Zuhause gab es zufällig gerade Fleischsuppe. Die Schüssel stand auf dem Tisch und roch gut. Alle hatten Appetit und langten zu, Alberts Eltern, der Bruder und die Schwestern. Nur Albert mochte nicht essen. Die Eltern wunderten sich sehr. Sie schimpften mit ihm: „Albert, warum isst du die gute Suppe nicht? Die Mutter hat sie mit so viel Liebe gekocht! Deine Geschwister essen sie doch auch!“ Doch Albert aß einfach nichts, weil er immer an Georgs Worte und die anderen Kinder denken musste, die es nicht so gut hatten wie er. Ohne etwas gegessen zu haben, stand Albert vom Tisch auf und ging in sein Zimmer.
Albert nahm sich fest vor, nie mehr Fleischsuppe zu essen und sich auch nicht mehr gut anzuziehen, damit die anderen nicht wieder „Herrenbüble“ zu ihm sagen konnten. Aber er beschloss auch, nie mehr einen Ringkampf zu machen, denn er wollte nicht, dass andere wegen seiner Kraft verlieren. Er empfand es als ungerecht, dass er stärker war als die anderen Kinder.

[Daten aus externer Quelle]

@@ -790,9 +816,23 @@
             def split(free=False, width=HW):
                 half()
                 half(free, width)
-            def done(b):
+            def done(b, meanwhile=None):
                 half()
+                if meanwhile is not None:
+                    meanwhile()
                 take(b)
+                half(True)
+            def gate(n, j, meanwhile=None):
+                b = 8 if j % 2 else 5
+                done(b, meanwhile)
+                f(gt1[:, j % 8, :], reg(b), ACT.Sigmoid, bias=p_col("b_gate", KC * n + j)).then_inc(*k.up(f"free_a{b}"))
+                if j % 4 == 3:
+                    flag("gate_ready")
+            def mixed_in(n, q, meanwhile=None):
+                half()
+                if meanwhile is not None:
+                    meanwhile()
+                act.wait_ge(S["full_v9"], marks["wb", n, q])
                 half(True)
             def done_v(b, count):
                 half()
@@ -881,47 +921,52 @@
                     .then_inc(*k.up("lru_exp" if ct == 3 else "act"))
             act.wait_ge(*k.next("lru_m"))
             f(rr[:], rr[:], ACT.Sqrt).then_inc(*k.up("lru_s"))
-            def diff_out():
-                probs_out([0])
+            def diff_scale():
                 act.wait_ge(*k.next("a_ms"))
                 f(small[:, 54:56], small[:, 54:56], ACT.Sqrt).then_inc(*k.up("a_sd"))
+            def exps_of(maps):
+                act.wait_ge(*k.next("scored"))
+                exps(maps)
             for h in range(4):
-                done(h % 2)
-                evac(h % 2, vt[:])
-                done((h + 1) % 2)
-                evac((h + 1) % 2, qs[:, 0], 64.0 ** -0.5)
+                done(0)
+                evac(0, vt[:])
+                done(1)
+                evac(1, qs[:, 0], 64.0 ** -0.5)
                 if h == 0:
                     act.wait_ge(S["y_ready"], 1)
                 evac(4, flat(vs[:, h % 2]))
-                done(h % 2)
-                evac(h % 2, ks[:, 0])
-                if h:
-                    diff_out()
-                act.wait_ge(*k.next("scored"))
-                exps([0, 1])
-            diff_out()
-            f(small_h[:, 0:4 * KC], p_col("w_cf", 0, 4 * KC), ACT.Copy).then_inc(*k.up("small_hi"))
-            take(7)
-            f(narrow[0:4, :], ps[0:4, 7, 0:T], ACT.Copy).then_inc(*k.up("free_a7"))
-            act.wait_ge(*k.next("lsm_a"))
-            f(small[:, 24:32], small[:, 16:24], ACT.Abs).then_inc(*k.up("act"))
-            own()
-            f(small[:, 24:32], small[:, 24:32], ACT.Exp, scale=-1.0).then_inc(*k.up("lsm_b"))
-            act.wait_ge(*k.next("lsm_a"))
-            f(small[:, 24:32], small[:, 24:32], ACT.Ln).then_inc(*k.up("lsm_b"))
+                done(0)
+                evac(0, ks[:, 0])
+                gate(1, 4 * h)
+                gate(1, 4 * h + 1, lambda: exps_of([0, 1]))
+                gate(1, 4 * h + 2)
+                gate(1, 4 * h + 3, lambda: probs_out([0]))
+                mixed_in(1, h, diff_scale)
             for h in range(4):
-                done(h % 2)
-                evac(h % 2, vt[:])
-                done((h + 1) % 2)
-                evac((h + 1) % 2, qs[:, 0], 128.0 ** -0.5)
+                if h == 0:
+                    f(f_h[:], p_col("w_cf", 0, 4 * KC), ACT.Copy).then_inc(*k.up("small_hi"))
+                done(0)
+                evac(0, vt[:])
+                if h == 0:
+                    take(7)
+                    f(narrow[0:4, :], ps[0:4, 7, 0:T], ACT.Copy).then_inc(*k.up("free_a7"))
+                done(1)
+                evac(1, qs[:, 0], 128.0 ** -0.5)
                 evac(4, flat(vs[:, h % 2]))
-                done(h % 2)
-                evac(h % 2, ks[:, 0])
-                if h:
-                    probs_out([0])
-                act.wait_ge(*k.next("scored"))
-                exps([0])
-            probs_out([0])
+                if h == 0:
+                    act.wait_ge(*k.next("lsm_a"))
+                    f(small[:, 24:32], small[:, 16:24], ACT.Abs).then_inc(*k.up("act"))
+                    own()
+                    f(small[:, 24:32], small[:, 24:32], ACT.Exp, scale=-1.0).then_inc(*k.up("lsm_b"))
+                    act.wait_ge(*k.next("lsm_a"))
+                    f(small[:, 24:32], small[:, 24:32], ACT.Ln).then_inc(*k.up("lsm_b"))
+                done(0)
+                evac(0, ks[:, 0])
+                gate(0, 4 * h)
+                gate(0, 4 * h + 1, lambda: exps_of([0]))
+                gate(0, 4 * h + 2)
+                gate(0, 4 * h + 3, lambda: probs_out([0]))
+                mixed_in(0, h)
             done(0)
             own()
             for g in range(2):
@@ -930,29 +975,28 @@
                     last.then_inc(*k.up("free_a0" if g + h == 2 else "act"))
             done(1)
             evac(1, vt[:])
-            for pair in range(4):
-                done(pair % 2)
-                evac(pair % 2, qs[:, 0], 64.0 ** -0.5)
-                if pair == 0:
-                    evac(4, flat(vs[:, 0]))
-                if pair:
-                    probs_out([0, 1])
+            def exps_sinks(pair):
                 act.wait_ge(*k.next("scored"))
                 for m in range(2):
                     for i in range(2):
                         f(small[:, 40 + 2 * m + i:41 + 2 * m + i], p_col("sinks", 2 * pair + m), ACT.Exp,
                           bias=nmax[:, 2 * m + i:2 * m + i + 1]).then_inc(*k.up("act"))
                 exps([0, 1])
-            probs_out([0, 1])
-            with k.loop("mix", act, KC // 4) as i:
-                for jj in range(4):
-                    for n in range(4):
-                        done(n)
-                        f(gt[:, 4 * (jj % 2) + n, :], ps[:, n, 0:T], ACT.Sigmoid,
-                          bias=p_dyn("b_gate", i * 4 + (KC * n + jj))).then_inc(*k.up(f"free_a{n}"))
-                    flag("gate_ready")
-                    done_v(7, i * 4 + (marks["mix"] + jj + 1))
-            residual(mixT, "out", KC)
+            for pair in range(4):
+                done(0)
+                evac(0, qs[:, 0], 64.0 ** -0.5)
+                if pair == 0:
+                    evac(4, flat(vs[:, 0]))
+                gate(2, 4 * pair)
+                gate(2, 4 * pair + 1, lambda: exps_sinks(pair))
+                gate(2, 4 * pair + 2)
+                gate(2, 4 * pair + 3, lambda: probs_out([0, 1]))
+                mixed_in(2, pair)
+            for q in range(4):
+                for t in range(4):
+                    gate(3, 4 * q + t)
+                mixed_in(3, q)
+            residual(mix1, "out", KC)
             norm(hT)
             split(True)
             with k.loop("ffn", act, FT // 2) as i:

Vor Alberts Sicht, der Sicht eines Buben, ziehe ich meinen Hut. Dennoch habe ich ein bisschen Bauchschmerzen mit dieser Art von “Denke”, den anderen geht es nicht besser, sie werden auch nicht stärker, wenn ich persönlich keine Fleischsuppe esse, wenn ich sie aber mit den anderen teile, sieht es schon wieder ganz anders aus, aber das konnte der kleine Albert wohl nicht einfach so tun.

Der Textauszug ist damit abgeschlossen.